Proof Tips for Math Majors: Logic & Techniques for Real Analysis

[SrVishi]

Every math major eventually learns logic and standard proof techniques. For example, to show that a rigorous statement $P$ implies statement $Q$, we suppose the statement $P$ is true and use that to show $Q$ is true. This, along with the other general proof techniques are very broad. A math major would soon come to realize that there are some nuances of proofs that vary among the different subjects. For example, in real analysis, a possible way to show that two real-valued objects are equal is to show that neither can be less than or greater than the other. What proof tips (could be as specific as you'd like) could you provide?

 

[tommyxu3]

There may be lots of different ways, and in special cases, may be more. Generally we all know we can prove $~Q\Rightarrow ~P$ to show $P\Rightarrow Q.$
In analysis, there are many tricky(?) estimations...which I always can appreciate...

 

[Mark44]

There may be lots of different ways, and in special cases, may be more.

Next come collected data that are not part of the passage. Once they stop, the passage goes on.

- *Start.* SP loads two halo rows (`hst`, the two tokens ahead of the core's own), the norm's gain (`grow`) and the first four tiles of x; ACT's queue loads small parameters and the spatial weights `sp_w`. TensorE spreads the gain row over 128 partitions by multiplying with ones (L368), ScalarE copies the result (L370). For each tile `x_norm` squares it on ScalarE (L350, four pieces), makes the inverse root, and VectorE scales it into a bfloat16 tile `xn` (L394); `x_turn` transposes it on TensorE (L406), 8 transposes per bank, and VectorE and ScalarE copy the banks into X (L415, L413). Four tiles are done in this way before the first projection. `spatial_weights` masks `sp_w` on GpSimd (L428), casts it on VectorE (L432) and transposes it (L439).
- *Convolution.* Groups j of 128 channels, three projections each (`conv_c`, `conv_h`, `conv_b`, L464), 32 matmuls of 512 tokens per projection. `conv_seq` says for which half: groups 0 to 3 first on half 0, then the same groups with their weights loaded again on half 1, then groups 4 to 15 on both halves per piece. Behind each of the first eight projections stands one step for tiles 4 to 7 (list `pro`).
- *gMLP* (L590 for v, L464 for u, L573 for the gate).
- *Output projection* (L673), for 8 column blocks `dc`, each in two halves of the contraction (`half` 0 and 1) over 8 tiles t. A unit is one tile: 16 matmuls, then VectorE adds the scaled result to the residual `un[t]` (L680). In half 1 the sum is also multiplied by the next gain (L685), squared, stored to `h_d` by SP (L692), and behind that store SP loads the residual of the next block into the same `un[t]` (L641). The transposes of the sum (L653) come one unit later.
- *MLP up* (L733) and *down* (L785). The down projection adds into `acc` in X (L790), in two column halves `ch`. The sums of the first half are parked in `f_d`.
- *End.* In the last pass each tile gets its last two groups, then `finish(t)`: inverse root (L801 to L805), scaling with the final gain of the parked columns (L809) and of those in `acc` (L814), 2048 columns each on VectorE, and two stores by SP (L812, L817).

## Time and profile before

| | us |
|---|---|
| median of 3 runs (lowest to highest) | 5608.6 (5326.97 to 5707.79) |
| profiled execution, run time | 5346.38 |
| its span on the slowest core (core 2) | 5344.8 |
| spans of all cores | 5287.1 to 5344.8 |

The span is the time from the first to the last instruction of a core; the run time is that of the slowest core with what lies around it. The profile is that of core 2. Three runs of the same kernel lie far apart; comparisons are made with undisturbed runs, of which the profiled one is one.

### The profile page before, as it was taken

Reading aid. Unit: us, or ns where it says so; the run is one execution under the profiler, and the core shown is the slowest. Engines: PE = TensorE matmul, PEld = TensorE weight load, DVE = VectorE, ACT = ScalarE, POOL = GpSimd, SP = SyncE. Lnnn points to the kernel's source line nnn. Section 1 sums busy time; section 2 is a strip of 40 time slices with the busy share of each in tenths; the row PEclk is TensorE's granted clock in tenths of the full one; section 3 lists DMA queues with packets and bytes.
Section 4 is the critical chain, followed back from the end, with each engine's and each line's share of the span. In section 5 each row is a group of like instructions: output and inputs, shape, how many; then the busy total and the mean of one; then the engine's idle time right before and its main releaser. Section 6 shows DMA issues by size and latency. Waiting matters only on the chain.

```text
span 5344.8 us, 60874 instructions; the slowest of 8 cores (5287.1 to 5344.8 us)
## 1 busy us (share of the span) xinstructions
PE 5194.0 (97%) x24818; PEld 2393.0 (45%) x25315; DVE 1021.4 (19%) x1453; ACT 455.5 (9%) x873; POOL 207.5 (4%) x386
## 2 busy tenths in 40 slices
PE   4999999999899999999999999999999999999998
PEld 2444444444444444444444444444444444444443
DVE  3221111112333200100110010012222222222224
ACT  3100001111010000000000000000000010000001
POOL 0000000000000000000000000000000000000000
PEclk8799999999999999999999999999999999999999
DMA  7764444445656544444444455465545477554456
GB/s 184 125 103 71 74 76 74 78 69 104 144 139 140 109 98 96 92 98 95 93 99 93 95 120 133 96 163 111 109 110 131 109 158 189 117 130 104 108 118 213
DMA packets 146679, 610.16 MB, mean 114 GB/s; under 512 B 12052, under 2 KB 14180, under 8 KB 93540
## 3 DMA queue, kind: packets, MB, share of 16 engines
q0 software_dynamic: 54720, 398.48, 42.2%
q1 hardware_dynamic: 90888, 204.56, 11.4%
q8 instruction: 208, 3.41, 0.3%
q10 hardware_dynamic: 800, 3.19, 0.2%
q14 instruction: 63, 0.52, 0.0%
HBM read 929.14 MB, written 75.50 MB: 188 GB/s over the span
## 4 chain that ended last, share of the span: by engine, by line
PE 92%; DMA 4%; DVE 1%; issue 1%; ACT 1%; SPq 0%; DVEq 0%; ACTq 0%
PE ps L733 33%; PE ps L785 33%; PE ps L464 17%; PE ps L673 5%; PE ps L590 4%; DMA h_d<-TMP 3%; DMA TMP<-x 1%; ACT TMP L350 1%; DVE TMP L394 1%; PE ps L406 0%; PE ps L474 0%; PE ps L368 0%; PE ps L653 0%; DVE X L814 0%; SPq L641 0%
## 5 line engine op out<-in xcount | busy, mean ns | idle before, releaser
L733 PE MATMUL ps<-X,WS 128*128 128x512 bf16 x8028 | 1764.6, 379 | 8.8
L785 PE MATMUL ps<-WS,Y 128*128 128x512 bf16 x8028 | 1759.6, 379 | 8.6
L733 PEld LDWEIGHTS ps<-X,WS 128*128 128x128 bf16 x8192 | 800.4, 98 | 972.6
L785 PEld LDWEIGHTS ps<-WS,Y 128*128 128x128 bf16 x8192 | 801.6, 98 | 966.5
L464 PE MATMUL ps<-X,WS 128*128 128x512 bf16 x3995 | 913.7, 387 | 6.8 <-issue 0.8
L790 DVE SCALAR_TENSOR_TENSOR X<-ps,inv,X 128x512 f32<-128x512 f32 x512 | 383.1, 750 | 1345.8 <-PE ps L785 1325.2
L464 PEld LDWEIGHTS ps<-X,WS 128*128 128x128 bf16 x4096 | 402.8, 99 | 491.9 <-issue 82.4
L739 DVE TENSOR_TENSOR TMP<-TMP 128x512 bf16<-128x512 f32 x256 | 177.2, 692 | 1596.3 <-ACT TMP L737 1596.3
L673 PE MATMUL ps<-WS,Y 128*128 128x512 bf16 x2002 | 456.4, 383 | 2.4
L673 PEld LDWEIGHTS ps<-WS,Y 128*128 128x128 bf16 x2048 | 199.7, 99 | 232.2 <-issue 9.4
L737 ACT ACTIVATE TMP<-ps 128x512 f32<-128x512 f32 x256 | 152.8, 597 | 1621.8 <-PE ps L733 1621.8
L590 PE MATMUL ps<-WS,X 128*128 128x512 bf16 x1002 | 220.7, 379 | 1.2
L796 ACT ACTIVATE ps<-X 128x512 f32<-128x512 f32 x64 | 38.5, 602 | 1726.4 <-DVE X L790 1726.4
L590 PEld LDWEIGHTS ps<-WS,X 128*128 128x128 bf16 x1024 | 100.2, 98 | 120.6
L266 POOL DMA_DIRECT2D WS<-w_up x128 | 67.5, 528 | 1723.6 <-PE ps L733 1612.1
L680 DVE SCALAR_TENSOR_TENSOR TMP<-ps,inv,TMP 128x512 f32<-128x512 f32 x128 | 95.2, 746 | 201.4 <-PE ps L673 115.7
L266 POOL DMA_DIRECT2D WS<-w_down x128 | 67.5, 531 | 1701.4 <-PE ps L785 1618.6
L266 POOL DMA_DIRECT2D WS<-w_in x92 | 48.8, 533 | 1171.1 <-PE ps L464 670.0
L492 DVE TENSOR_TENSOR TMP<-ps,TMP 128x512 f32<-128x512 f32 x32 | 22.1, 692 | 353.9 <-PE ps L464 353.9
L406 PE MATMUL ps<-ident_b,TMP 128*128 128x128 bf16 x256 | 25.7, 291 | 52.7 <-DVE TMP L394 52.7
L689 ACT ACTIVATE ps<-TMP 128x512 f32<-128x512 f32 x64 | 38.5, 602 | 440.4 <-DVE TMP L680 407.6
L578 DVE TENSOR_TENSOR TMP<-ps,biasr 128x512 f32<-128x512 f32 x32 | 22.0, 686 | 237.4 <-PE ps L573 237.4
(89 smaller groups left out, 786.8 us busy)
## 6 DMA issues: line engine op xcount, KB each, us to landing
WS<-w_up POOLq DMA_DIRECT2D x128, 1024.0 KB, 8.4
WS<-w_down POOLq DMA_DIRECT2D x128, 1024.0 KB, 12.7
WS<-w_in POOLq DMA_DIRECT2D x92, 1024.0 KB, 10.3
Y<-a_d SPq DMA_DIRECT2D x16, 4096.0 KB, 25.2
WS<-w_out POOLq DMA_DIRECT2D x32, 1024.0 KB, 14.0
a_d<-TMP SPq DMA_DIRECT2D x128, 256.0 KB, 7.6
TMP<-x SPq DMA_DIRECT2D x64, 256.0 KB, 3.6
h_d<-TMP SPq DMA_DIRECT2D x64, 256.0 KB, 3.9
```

Generally we all know we can prove $~Q\Rightarrow ~P$ to show $P\Rightarrow Q.$

At first I thought you had written something that wasn't true in general, but after seeing the LaTeX you wrote, I understand what you meant.
Here's the corrected version:
prove $\neg Q\Rightarrow \neg P$ to show $P\Rightarrow Q.$

I used \neg for the logical negation symbol. You can also use \sim, which renders as a ~ character.

In analysis, there are many tricky(?) estimations...which I always can appreciate...

 

[tommyxu3]

Yes, I didn't mind that until your remind haha. Thanks a lot!